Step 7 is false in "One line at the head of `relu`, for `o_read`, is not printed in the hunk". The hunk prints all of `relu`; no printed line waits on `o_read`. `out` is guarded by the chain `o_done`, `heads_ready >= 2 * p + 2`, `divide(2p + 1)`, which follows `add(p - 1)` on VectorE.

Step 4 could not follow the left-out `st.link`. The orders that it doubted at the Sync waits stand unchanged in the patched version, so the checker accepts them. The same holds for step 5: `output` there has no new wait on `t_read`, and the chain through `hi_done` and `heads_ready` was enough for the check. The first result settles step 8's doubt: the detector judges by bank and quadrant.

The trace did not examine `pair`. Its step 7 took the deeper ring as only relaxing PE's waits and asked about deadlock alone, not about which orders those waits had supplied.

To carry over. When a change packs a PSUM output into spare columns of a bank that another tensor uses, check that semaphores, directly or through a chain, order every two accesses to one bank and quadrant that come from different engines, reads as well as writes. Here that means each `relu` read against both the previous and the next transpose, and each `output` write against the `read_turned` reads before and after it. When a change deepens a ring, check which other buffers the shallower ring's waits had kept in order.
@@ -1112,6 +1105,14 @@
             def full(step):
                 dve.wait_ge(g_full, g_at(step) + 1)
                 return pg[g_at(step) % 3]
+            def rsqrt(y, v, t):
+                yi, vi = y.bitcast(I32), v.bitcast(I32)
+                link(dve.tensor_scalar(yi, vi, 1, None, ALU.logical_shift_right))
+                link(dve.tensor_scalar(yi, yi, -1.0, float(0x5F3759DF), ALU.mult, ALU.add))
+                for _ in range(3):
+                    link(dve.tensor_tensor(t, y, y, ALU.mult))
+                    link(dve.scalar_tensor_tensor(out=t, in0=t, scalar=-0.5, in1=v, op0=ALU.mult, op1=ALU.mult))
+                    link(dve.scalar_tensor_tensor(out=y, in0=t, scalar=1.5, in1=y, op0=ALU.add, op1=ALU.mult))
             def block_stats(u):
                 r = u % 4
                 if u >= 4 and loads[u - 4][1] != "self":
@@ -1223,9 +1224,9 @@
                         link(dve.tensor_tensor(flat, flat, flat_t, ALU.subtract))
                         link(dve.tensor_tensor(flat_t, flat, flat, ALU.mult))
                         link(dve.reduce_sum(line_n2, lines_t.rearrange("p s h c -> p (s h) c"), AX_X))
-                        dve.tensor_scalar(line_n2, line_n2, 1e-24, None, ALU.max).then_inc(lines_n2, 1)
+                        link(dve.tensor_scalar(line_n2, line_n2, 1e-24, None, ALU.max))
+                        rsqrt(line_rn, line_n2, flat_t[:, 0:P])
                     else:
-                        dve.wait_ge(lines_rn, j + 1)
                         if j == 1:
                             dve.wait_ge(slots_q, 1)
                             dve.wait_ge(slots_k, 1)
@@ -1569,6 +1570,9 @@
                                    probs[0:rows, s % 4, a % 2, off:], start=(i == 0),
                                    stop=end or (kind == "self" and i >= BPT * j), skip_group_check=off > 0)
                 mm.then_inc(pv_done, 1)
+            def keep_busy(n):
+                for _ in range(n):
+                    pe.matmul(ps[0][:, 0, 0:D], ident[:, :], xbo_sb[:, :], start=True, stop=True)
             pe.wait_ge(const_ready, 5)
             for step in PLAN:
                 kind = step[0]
***
■ EXERCISE ■
Retype exactly the line with "-1569,6 +1570,9 @@" and each line after it until the records end, and include no other line.

■ SOLUTION TO THIS TASK ■
@@ -1569,6 +1570,9 @@
                                    probs[0:rows, s % 4, a % 2, off:], start=(i == 0),
                                    stop=end or (kind == "self" and i >= BPT * j), skip_group_check=off > 0)
                 mm.then_inc(pv_done, 1)
+            def keep_busy(n):
+                for _ in range(n):
+                    pe.matmul(ps[0][:, 0, 0:D], ident[:, :], xbo_sb[:, :], start=True, stop=True)
             pe.wait_ge(const_ready, 5)
             for step in PLAN:
                 kind = step[0]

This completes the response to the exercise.